Die Gefährdungsbeurteilung der Wasserversorgungsanlage ist abgeschlossen
Im Herbst 2017 verpflichten das erneuerte Gesundheitsschutzgesetz und die Hauswasserverordnung den Hauswasserversorger zur Eigenüberwachung und Bewertung und Bewältigung von Risiken, die die gesundheitliche Qualität des Wassers beeinträchtigen, basierend auf der Überwachung der Hauswasserqualität. Die Gefährdungsbeurteilung muss in Zusammenarbeit zwischen den Betreibern und den Behörden erfolgen.

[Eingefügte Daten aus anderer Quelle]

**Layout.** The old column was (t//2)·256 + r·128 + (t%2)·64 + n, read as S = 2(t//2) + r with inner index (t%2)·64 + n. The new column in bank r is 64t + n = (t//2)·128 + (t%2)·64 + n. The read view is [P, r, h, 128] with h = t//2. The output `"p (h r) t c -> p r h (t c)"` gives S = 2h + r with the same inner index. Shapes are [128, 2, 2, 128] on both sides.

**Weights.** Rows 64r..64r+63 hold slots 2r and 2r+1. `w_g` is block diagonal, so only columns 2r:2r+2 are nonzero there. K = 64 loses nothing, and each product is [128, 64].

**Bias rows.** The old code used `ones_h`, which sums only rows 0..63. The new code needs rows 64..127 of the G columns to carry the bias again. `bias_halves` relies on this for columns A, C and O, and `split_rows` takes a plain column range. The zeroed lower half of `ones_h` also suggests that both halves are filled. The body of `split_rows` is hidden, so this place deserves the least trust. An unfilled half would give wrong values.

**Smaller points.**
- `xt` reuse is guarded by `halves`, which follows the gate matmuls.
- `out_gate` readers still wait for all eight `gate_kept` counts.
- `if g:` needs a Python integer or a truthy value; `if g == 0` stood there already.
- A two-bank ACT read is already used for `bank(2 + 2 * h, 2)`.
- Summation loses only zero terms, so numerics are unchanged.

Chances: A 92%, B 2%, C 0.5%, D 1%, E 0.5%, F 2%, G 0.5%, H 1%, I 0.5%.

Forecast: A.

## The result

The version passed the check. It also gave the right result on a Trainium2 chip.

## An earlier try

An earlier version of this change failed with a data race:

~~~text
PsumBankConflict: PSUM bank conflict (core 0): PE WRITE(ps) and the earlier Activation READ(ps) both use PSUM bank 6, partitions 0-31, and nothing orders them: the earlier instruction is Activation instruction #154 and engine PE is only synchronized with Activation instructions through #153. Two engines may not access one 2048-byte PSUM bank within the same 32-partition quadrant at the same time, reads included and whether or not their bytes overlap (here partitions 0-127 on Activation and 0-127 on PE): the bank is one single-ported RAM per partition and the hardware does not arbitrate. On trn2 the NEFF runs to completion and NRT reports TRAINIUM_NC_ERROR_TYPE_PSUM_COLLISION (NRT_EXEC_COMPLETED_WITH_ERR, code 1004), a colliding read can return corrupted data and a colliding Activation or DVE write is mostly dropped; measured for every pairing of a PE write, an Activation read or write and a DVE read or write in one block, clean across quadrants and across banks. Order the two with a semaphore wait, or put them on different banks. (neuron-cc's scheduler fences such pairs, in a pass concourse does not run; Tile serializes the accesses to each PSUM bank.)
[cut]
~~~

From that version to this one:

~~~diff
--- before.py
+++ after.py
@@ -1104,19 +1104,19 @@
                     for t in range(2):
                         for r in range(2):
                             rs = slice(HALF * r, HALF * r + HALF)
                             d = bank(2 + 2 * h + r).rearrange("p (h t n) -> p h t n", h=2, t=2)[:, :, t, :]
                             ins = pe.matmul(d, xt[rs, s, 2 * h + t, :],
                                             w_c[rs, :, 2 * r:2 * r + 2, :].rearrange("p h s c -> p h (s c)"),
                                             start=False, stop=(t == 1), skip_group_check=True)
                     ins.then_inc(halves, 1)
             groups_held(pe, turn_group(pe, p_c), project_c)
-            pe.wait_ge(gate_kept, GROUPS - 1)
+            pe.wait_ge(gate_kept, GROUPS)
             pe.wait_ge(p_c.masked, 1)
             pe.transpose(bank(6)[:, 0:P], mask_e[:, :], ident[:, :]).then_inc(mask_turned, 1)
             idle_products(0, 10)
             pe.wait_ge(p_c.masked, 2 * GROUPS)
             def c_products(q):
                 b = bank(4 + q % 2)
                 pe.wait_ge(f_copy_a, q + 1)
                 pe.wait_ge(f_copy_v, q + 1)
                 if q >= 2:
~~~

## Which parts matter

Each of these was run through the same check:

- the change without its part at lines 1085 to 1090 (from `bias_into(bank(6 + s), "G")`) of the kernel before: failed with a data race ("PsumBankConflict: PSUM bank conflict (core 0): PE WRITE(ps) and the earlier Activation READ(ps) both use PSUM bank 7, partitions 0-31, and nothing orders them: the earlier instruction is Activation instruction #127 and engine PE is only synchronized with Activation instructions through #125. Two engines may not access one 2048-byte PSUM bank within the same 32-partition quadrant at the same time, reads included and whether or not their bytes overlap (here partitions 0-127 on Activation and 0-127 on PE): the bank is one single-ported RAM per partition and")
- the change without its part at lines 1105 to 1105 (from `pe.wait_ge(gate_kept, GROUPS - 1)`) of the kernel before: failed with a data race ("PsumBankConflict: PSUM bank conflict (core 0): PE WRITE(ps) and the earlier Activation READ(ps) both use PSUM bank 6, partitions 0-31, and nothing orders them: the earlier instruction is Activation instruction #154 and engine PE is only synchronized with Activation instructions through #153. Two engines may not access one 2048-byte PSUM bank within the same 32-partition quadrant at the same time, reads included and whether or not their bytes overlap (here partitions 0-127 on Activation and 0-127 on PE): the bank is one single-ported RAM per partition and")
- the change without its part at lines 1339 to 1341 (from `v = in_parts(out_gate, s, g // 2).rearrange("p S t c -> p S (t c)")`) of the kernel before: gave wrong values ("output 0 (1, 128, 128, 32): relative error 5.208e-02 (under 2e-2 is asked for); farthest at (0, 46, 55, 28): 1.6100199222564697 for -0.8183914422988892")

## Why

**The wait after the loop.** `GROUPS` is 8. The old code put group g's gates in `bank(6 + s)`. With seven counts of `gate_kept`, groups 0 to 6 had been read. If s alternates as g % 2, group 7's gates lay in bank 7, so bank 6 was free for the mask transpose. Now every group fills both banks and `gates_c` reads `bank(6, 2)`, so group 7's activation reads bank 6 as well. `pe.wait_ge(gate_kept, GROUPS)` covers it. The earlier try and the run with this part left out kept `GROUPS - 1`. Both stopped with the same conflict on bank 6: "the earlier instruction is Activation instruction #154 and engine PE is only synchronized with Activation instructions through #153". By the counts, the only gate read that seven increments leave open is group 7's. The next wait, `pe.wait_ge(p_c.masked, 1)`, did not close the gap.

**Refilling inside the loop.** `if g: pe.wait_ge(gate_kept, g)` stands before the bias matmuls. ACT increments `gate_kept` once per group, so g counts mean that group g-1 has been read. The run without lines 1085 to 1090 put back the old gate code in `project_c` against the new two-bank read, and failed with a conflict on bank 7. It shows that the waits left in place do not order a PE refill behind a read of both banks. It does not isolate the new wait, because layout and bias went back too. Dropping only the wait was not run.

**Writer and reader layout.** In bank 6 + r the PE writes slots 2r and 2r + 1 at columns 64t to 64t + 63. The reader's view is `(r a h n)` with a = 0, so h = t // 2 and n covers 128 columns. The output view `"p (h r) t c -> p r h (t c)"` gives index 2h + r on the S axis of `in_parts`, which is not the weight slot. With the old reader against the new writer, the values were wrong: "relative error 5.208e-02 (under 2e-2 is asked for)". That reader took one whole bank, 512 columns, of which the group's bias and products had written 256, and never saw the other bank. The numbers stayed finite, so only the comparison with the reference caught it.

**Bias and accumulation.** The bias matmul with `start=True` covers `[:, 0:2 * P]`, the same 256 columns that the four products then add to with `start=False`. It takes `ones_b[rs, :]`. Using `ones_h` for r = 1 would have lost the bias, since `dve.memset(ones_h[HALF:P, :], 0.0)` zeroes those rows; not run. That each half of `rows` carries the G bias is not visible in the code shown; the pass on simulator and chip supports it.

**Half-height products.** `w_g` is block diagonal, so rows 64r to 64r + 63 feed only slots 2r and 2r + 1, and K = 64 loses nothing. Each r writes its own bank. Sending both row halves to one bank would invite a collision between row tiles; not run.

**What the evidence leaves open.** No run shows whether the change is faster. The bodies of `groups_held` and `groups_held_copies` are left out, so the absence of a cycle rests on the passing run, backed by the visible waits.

Um sauberes Haushaltswasser zu gewährleisten, wurde unter Federführung des Ministeriums für Soziales und Gesundheit ein Maßnahmenprogramm (WSP, Water Safety Plan) erstellt. Der Zweck des Programms besteht darin, alle Risiken im Zusammenhang mit der Betriebsumgebung der Wasserproduktion und der Wasserproduktionskette zu identifizieren und Risiken zu managen, um die Qualität des häuslichen Wassers sicherzustellen. Auf dieser Basis können sich Wasserversorgungs- und Umweltgesundheitsunternehmen noch besser auf Störsituationen vorbereiten und die identifizierten Risiken in der Notfallplanung berücksichtigen. Das webbasierte WSP-System ist eine kostenlose internetbasierte Anwendung. Das WSP basiert auf dem von der Weltgesundheitsorganisation (WHO) empfohlenen Modell.
Die Gefährdungsbeurteilung umfasst die Gefahren, die mit dem Betrieb vom Bereich der Rohwasserentstehung über die Wasserentnahme, Wasseraufbereitung und Wasserverteilung bis zum Zapfhahn des Verbrauchers verbunden sind. Für die identifizierten Risiken wurden Aktions- und Folgeprogramme erstellt. Mit dem Hauswasser-Risikomanagementsystem können Einrichtungen sicherstellen, dass Wasserverbraucher sicheres Hauswasser aus ihren Wasserhähnen erhalten.
Imatran Vesi hat in Zusammenarbeit mit der Umweltabteilung der Region Imatra, der Wasserversorgungseinrichtung Ruokolahti und dem Wasserversorgungsunternehmen der Gemeinde Rautjärvi das WSP-Tool implementiert, um Risiken für die gesamte Wasserversorgungskette zu identifizieren. Das südostfinnische Ely-Zentrum wurde ebenfalls zu dem Projekt eingeladen, dessen Vertreter Zugang zur wsp-Risikomanagement-Website der Stadt Imatra haben.
Die Arbeitsgruppe hat insgesamt mehr als 500 potenzielle Risikostellen untersucht, die auf die Wasserversorgung von Imatra abzielen. Basierend auf der Risikobewertung hat Imatra Water die identifizierten Risiken und die zu ihrer Bewältigung ergriffenen Maßnahmen aufgelistet.
Auf der Grundlage des Risikoberichts kann der Schluss gezogen werden, dass die Risiken im Zusammenhang mit der Wasserversorgung von Imatra unter Kontrolle sind und das Risikoniveau gering ist.